Anomaly detection with IoT data
One of the goals of smart buildings is to use real feedback data in order to improve the well-being of the occupants, to optimize building costs, and to protect the environment.Challenge
How should you use IoT data from electricity sensors to be able to build an anomaly detection model for electricity consumption? This AI model should inform building managers whether there are any anomalies regarding electricity consumption; for example, if there are any peaks of electricity consumption that should not have happened, considering the normal building behavior.The challenge is a classic time-series problem with the goal of forecasting the electricity consumption and comparing the predicted values with the actual values, thus identifying anomaly points.
Technical solution
General steps for tackling the problem:
- Exploratory Data Analysis
- Pre-processing data
- Run experiments by testing models and hyperparameters
- Choose model based on performance metrics
- Identify anomaly points and visualize results
Exploratory Data Analysis
Available data: time-series data with electricity consumption values of a building coming from one sensor. Understanding the data is one of the most important steps when developing models. This is done by Exploratory Data Analysis where we visualize the data, compute traditional summaries (mean, standard deviation) and try to come up with more features which could explain the target variable, electricity consumption in this case.One example of an extra feature is weather information. For the use of weather info in the Netherlands, one option is to use the python package KNMI from where one could extract features such as: temperature, temperature at dew point, precipitations which can be used in the model.
Pre-processing steps
- Cleaning the data: remove NaN values, resample, remove outliers
- Splitting the data into train (0.7) and test (0.3) subsets. Training data is used to train the model; the test subset is used to make prediction on new data; this way, we can compute accuracy metrics to evaluate the performance of the model
- Normalizing the data: for improving the numerical stability of the model and speeding up the training process. We used MinMaxScaler from the sklearn package. The scaler is trained on the training set and, after the model is built, test data will be scaled before feeding it to the model for new predictions.

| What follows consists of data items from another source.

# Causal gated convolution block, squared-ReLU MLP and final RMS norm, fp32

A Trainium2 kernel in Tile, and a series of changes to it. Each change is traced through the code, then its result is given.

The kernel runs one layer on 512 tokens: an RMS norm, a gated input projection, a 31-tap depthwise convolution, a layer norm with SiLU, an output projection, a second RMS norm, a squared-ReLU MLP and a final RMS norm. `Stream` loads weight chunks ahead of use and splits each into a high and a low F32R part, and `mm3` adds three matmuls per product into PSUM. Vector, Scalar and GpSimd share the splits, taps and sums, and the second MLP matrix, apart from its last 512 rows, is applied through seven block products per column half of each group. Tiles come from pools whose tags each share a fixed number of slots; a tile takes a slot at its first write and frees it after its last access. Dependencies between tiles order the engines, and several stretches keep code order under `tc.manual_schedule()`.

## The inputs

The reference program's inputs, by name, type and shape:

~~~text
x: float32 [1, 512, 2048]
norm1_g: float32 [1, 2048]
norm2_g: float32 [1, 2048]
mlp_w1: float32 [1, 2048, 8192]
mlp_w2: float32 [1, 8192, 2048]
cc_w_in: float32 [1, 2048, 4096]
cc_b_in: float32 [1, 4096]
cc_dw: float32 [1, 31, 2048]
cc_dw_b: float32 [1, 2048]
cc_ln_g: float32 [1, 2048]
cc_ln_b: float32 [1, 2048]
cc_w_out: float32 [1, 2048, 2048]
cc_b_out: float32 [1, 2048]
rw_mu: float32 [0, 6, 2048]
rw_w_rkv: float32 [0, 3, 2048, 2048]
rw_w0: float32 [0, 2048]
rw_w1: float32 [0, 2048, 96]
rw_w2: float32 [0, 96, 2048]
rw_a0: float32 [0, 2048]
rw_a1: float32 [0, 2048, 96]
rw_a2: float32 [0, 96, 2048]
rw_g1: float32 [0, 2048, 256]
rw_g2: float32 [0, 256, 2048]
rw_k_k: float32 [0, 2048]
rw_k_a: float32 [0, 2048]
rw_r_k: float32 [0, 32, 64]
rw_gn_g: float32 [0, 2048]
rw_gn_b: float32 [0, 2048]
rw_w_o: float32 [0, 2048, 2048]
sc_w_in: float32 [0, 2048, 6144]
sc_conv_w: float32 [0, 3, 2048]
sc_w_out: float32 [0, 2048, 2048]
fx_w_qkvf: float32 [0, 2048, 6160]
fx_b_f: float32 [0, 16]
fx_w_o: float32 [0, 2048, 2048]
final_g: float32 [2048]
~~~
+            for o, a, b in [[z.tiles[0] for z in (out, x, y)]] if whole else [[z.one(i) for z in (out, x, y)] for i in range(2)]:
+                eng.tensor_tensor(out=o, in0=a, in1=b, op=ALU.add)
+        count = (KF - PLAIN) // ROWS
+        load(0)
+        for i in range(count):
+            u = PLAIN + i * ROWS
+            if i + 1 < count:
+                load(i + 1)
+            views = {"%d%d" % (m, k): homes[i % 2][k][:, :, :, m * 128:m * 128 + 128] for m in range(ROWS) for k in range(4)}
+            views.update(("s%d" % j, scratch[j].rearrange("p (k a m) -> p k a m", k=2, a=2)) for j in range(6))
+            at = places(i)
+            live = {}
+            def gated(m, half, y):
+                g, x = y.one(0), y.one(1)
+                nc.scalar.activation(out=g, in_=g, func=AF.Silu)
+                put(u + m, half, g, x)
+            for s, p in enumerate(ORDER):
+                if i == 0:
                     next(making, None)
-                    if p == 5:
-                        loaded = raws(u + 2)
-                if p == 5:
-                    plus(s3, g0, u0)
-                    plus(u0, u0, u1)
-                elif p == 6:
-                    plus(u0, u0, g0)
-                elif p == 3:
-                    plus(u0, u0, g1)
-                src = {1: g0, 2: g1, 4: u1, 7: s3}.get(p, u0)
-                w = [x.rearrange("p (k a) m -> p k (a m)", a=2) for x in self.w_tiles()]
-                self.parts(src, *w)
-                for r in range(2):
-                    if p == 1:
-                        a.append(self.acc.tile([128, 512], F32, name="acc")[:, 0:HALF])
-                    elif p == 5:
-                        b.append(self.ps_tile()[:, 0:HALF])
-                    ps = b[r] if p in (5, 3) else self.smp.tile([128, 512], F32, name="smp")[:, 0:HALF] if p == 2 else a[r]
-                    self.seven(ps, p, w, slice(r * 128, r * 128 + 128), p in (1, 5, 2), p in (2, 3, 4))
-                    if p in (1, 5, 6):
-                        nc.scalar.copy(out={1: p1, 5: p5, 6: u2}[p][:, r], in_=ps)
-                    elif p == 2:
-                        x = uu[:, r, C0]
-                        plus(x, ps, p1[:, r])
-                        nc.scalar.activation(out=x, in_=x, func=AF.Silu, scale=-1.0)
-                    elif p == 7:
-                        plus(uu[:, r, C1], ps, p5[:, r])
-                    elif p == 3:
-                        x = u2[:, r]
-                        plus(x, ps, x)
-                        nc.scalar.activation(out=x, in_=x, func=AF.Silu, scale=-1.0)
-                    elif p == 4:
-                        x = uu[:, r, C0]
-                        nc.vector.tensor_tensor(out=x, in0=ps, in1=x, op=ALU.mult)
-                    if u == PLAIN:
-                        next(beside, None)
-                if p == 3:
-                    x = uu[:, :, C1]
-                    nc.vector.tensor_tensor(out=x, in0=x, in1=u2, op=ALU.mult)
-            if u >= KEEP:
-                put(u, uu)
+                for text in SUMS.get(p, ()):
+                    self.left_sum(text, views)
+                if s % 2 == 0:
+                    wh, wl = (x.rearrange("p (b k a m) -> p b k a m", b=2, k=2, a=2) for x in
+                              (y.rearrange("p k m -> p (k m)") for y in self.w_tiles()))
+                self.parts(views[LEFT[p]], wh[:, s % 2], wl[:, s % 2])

Experimenting and choosing the forecasting model
One of the recommended models for forecasting time-series data is Long Short-Term Memory, LSTM. We have built the architecture of the LSTM model and created experiments where we tuned hyperparameters like epochs, timesteps, dropout factor that we were able to compare them in Azure Machine Learning Studio. Based on the metric Root-Mean-Square-Error we chose the best architecture and hyperparameters.
Identify anomaly points and visualize results
Final step is to identify anomaly points by comparing predicted and actual values of electricity consumption. Using business rules and formulas, such as rolling average and standard deviation, we can identify anomaly points.
For being able to use the model, one needs to deploy it as a web service (API) which can be then called as follows: feeding new data as input to the API and receiving as output the forecasted values. For our business case, we used the web service in Microsoft PowerBI in order to make predictions on real time data available in PowerBI. One can create insightful dashboards visualizing electricity consumption forecasts, the anomaly points, together with graphs of IoT sensors such as water consumption, comfort information (temperature, humidity, people count), such that in the end, the building managers have a general overview of the conditions of the building.
Tools used
For experiments and registering the model on the cloud we used Azure Machine Learning Studio. Deployment of the model was done using Azure Container Instances (ACI).